Todavia, além do modelo de desenvolvimento desse período ter gerado uma série de novos problemas sociais e violações de direitos humanos, o continente está passando por uma inflexão política nos últimos dois anos.
De acordo com o relatório, o impeachment de Dilma Rousseff no Brasil, a eleição de Mauricio Macri na Argentina, o controle da Assembleia Nacional pela oposição na Venezuela, a eleição de um antigo banqueiro de investimentos no Peru e o não no referendo sobre o processo de paz na Colômbia apontam para um retrocesso nas tendências progressistas observadas na região nos últimos anos.
O documento cita os dados do Programa das Nações Unidas para o Desenvolvimento (PNUD), que calcula em 1,7 milhão as pessoas que voltaram para a situação de pobreza somente em 2014. No ano passado, outro 1,5 milhão de pessoas também retornou à situação de pobreza na América Latina e Caribe.
O aumento da desigualdade econômica também se reflete nos aspectos sociais. O relatório se debruça sobre as conseqências da não distribuição de renda na vida das mulheres, dos negros e negras, dos quilombolas e dos indígenas.
Com enfoque especial na questão de gênero, o documento traz dados referentes à violência sofrida pelas mulheres. Na Bolívia, por exemplo, 50% das mulheres declararam experimentar violência física ou sexual por parte de seu companheiro sentimental. No Brasil, 52% dos juízes e policiais não acreditam que esse tipo de violência seja um problema. O relatório também traz dados e análise acerca das desigualdades étnicas, na participação política, no âmbito fiscal, no mundo do trabalho, no acesso à energia e os impactos trazidos pelas mudanças climáticas.

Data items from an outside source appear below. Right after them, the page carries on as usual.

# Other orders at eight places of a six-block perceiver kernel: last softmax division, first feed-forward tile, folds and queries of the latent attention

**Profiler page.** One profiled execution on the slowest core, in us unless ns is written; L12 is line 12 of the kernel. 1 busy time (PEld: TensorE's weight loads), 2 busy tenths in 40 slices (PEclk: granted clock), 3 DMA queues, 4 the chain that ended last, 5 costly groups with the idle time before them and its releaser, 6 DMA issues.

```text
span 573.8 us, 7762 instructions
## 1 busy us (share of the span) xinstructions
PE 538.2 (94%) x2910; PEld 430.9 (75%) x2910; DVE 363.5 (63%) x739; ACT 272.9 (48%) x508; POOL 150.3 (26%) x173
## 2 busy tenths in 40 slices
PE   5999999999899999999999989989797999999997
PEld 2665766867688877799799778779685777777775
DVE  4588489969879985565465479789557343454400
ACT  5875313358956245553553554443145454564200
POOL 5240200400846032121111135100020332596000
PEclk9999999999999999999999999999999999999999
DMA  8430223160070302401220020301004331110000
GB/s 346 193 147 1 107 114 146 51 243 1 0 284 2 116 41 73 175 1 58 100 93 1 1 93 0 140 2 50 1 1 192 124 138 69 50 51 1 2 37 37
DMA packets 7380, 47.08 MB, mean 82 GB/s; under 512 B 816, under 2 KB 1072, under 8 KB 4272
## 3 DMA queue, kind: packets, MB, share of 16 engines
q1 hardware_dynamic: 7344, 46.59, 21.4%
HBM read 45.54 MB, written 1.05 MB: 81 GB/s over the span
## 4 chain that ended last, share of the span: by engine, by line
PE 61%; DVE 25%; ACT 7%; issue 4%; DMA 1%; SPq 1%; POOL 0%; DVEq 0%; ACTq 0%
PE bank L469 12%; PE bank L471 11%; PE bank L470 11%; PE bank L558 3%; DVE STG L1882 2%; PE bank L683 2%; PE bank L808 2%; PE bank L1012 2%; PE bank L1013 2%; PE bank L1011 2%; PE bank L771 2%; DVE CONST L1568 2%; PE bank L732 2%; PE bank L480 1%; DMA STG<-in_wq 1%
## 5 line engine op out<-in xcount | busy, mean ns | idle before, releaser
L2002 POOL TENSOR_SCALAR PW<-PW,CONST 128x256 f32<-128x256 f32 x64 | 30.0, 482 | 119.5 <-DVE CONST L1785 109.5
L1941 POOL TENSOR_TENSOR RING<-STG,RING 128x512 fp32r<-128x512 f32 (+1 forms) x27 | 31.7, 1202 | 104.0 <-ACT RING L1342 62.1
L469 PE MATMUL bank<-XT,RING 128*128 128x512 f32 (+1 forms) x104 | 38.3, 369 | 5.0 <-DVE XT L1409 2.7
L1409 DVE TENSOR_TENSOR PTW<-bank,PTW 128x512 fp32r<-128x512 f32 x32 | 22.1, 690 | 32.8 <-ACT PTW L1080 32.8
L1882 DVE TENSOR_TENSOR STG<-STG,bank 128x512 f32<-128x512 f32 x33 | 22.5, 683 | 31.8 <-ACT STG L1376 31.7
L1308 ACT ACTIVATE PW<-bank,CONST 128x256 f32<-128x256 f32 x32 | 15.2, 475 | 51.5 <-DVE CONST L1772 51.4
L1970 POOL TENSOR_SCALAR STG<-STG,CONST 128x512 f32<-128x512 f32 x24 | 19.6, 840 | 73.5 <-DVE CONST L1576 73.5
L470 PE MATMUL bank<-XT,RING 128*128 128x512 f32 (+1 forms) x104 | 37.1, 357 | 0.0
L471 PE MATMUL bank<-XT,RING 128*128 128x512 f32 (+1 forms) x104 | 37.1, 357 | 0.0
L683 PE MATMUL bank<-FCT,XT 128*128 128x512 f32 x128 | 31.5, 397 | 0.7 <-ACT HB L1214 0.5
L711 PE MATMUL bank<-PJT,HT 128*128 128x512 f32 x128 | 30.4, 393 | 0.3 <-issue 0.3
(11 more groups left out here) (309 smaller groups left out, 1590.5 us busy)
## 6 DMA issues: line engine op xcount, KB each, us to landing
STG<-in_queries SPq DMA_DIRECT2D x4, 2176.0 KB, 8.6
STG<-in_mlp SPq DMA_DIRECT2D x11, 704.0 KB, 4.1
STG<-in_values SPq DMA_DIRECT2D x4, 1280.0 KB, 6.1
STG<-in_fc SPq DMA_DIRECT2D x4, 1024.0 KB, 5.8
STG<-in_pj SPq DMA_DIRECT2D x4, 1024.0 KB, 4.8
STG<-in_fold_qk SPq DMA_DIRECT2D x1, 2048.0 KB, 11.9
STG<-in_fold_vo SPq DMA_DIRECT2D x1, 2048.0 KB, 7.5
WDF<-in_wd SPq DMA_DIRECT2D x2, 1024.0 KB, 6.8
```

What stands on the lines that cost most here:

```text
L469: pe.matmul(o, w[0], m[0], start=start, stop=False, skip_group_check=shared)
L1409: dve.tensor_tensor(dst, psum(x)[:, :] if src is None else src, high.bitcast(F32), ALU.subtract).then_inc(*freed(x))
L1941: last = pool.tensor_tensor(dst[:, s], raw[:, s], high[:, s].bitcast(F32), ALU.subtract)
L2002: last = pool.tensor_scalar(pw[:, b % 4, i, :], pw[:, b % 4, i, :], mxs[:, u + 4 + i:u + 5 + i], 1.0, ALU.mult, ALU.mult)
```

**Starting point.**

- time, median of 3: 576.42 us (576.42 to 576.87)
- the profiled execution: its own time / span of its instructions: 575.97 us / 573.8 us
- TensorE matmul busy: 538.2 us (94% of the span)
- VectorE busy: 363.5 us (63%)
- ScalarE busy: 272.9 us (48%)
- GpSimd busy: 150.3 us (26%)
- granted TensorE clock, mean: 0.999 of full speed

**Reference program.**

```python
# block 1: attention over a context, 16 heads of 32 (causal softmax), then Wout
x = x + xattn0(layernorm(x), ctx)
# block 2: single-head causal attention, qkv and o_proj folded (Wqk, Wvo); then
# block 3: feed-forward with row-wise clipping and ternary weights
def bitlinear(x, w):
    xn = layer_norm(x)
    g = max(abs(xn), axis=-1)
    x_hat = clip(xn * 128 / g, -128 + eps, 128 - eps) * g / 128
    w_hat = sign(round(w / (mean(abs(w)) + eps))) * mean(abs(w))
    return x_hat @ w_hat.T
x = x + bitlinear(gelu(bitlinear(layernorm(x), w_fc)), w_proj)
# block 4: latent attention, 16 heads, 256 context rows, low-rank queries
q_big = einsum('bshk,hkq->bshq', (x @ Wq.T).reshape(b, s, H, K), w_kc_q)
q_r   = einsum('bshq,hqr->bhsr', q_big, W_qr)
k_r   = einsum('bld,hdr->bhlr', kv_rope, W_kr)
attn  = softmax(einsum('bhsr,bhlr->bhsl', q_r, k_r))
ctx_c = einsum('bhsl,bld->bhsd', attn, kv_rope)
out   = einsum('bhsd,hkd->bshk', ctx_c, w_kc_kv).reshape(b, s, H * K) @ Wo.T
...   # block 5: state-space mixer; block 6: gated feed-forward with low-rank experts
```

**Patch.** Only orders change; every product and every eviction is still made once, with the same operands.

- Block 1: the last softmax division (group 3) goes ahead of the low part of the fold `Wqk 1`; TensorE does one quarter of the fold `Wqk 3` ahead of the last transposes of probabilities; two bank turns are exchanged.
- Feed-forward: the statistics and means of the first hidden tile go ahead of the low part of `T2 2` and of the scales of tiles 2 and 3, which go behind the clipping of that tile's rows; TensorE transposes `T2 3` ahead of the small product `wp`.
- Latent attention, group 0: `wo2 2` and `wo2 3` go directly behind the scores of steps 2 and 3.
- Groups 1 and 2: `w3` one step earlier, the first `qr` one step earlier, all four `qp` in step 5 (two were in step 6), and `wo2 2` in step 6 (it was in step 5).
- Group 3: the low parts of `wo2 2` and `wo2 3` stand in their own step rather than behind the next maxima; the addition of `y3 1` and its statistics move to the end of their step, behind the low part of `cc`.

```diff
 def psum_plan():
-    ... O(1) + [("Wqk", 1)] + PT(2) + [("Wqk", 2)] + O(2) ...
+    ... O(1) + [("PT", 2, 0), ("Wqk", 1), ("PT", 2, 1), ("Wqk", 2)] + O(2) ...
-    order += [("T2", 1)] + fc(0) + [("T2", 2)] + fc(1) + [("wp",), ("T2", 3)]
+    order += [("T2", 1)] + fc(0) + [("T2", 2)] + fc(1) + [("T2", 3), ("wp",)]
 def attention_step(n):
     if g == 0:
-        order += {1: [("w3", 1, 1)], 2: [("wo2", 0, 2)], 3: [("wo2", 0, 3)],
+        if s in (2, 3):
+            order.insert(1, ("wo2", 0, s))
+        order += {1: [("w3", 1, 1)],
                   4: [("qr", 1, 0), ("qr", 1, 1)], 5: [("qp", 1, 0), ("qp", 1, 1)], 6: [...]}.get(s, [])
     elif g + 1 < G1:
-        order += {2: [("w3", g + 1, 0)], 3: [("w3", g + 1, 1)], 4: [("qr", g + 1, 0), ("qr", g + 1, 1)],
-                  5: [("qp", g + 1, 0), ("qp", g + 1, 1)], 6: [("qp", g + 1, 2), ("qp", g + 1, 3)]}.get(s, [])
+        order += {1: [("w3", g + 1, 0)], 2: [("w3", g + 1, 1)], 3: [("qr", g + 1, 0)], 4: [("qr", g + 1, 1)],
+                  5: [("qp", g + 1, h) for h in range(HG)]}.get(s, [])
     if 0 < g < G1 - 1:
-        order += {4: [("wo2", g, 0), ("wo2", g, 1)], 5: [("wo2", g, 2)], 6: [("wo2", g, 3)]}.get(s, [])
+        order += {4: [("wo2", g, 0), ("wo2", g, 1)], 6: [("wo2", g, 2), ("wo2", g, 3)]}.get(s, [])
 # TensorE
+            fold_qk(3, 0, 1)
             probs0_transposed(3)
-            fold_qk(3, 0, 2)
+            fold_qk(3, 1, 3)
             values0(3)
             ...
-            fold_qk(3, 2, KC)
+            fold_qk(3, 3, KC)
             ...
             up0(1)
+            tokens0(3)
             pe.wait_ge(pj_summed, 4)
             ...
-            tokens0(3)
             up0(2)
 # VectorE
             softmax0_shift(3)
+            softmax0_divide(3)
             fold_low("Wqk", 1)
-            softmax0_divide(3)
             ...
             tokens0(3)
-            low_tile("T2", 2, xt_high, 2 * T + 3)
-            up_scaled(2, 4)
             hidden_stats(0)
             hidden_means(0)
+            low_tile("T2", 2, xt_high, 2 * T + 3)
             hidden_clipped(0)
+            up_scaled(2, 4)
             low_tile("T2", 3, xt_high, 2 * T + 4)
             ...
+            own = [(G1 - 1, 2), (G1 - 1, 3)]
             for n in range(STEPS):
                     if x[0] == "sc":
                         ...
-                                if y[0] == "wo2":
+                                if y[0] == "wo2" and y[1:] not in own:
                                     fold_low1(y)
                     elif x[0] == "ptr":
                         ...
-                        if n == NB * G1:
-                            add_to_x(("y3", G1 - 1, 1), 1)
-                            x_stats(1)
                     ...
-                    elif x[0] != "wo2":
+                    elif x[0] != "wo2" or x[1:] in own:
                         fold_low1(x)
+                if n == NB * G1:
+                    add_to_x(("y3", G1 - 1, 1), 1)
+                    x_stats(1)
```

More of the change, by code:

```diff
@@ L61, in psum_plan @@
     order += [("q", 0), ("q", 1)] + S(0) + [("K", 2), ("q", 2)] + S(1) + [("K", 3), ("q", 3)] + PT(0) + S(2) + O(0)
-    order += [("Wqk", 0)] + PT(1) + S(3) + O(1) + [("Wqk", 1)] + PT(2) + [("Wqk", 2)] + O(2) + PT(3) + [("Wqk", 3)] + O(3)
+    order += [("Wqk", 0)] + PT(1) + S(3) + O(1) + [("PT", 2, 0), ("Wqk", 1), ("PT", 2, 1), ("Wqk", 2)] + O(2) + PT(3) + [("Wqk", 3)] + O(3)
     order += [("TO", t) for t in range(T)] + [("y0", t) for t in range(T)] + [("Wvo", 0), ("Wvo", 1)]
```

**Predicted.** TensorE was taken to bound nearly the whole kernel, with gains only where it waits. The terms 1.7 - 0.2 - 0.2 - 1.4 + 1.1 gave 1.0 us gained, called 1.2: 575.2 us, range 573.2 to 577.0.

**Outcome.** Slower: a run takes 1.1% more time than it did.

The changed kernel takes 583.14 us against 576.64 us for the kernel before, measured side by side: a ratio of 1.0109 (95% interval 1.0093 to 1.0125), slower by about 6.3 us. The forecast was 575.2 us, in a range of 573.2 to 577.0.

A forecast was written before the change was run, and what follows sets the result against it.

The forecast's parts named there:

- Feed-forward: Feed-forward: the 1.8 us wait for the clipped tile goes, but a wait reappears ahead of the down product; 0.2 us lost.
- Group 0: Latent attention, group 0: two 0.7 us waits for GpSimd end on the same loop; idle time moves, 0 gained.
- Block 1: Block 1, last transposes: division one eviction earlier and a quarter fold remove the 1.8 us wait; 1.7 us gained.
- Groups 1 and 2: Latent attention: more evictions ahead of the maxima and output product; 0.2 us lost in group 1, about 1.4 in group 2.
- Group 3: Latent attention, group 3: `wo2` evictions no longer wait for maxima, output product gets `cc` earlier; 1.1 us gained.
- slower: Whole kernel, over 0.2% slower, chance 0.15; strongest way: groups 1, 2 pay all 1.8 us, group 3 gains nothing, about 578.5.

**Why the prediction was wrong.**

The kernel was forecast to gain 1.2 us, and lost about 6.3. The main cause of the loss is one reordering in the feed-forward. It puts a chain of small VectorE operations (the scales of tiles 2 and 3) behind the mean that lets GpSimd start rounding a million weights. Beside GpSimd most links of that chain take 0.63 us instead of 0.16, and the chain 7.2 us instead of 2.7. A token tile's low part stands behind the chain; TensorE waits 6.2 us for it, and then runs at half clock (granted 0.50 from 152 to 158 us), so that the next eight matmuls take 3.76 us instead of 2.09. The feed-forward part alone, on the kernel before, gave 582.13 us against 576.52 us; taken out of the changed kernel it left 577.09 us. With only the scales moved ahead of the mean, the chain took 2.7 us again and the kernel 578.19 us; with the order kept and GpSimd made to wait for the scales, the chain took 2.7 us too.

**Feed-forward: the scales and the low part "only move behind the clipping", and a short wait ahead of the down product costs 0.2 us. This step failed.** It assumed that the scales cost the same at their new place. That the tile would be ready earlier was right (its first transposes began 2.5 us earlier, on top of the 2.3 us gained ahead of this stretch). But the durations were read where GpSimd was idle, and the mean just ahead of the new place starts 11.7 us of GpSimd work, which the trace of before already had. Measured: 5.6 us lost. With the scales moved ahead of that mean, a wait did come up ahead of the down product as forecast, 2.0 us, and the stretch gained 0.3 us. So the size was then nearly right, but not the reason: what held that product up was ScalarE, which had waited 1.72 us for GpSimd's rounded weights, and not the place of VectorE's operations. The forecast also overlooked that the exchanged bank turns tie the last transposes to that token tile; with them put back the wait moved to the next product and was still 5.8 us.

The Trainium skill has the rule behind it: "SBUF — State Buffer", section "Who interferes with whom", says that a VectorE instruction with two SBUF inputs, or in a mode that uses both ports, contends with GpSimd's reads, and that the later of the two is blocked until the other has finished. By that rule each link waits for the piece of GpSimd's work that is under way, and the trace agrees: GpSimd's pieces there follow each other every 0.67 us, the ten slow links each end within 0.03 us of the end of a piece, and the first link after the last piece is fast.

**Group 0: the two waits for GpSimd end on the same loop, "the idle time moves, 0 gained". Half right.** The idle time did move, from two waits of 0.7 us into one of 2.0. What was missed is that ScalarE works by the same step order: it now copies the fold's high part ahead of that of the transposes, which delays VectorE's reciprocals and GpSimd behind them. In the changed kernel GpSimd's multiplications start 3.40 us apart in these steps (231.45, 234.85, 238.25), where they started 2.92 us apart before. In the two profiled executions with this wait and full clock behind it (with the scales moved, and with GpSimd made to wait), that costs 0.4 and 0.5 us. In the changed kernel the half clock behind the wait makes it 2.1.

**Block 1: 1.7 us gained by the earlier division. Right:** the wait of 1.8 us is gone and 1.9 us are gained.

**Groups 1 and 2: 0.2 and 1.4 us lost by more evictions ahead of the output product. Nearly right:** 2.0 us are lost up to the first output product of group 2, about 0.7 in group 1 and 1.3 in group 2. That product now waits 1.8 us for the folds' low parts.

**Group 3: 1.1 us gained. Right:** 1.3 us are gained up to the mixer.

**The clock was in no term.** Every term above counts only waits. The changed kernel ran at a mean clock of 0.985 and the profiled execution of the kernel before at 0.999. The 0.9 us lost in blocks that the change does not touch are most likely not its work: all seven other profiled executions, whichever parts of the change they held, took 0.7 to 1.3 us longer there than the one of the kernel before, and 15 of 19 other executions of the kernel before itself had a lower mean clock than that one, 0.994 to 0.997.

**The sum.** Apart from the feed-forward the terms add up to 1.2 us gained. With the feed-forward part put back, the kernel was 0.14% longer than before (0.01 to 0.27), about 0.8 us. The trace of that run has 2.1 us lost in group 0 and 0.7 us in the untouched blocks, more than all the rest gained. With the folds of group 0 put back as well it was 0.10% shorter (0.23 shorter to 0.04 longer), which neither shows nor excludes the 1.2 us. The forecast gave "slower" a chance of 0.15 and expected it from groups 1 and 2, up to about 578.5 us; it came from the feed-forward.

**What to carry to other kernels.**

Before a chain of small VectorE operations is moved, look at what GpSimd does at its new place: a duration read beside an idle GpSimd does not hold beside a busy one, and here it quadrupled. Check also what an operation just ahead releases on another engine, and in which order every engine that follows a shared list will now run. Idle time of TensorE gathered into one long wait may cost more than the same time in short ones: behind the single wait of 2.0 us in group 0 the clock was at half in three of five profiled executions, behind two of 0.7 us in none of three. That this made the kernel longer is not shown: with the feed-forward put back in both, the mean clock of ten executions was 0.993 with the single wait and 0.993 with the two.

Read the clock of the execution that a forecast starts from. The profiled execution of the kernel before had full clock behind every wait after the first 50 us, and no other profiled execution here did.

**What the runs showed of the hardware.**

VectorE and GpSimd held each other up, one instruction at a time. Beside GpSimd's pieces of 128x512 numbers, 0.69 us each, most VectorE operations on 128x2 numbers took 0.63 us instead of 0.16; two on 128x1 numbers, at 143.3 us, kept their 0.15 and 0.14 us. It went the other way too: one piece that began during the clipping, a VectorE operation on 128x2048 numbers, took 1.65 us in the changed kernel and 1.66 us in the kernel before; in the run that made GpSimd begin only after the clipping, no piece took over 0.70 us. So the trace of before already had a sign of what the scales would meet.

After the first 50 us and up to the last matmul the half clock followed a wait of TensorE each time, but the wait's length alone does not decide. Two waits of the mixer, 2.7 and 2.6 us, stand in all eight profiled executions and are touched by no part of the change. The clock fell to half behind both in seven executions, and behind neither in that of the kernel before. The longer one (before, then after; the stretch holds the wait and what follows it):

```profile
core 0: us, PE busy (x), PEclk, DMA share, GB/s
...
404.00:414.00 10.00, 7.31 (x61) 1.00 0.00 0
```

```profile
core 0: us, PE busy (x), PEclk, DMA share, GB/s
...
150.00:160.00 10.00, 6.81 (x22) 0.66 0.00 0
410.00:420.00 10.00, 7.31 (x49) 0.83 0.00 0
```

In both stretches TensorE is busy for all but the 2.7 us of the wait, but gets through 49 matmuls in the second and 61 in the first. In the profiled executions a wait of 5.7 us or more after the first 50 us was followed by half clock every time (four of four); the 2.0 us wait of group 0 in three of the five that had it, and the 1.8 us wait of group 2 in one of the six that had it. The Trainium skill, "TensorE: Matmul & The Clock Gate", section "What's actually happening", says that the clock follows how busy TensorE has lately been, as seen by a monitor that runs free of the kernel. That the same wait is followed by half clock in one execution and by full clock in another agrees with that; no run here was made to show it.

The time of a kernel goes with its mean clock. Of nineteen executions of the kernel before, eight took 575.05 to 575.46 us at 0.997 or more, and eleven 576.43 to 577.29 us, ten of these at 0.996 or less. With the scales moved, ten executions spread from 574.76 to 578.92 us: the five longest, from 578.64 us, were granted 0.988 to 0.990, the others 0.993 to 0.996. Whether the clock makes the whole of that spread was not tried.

Cooperação com as populações atingidas
Há vários anos a Christian Aid é parceira do Movimento dos Atingidos por Barragens (MAB) no combate às violações de direitos humanos decorrentes da construção de barragens no Brasil e as desigualdades perpetuadas pelo atual modelo energético. No relatório consta dois projetos, realizados em parceria com a entidade, focados no combate à desigualdade de gênero.
Também junto com a ONU Mulheres, o MAB implantou um programa de avaliações participativas com mulheres atingidas por barragens no estado de Rondônia. As diversas atividades e diagnósticos mostraram que as mulheres são ainda mais afetadas e estão mais vulneráveis aos efeitos causados pelo planejamento, construção e operação de barragens, pois enfrentam uma carência maior nas oportunidades de empregos, por serem deslocadas de suas terras até áreas urbanas sem planos de inserção no mercado de trabalho. Além de sofrerem com o rompimento dos laços comunitários e familiares e dificuldade de acesso a políticas públicas. Também foi concluído com o programa que as mulheres são excluídas dos processos de tomadas de decisão sobre seu futuro.
Além disso, o MAB também realizou um trabalho junto a comunidades atingidas pelo complexo hidrelétrico planejado para o rio Tapajós, no Pará. Apenas a Usina Hidrelétrica São Luiz do Tapajós terá uma capacidade de 8.040 MW de eletricidade, com energia firme estimada em 4.000 MW. As cerca de 40 hidrelétricas projetadas para a região podem inundar parte do território indígena do povo Munduruku e causar seu deslocamento, o que é proibido por lei.
Em parceria com a Christian Aid e com o apoio da União Europeia, o MAB está realizando um trabalho com as mulheres ameaçadas por estes projetos para que influenciem suas comunidades e os poderes locais para impedir a construção dessas barragens e para garantir seus direitos. Uma conquista deste trabalho foi a suspensão da licença do projeto da UHE São Luiz do Tapajós, em 2016, apesar da decisão não garantir o cancelamento definitivo do projeto.
De acordo com o MAB, a parceria com a Christian Aid tem sido fundamental para o fortalecimento do movimento junto à população atingida por barragens no Brasil.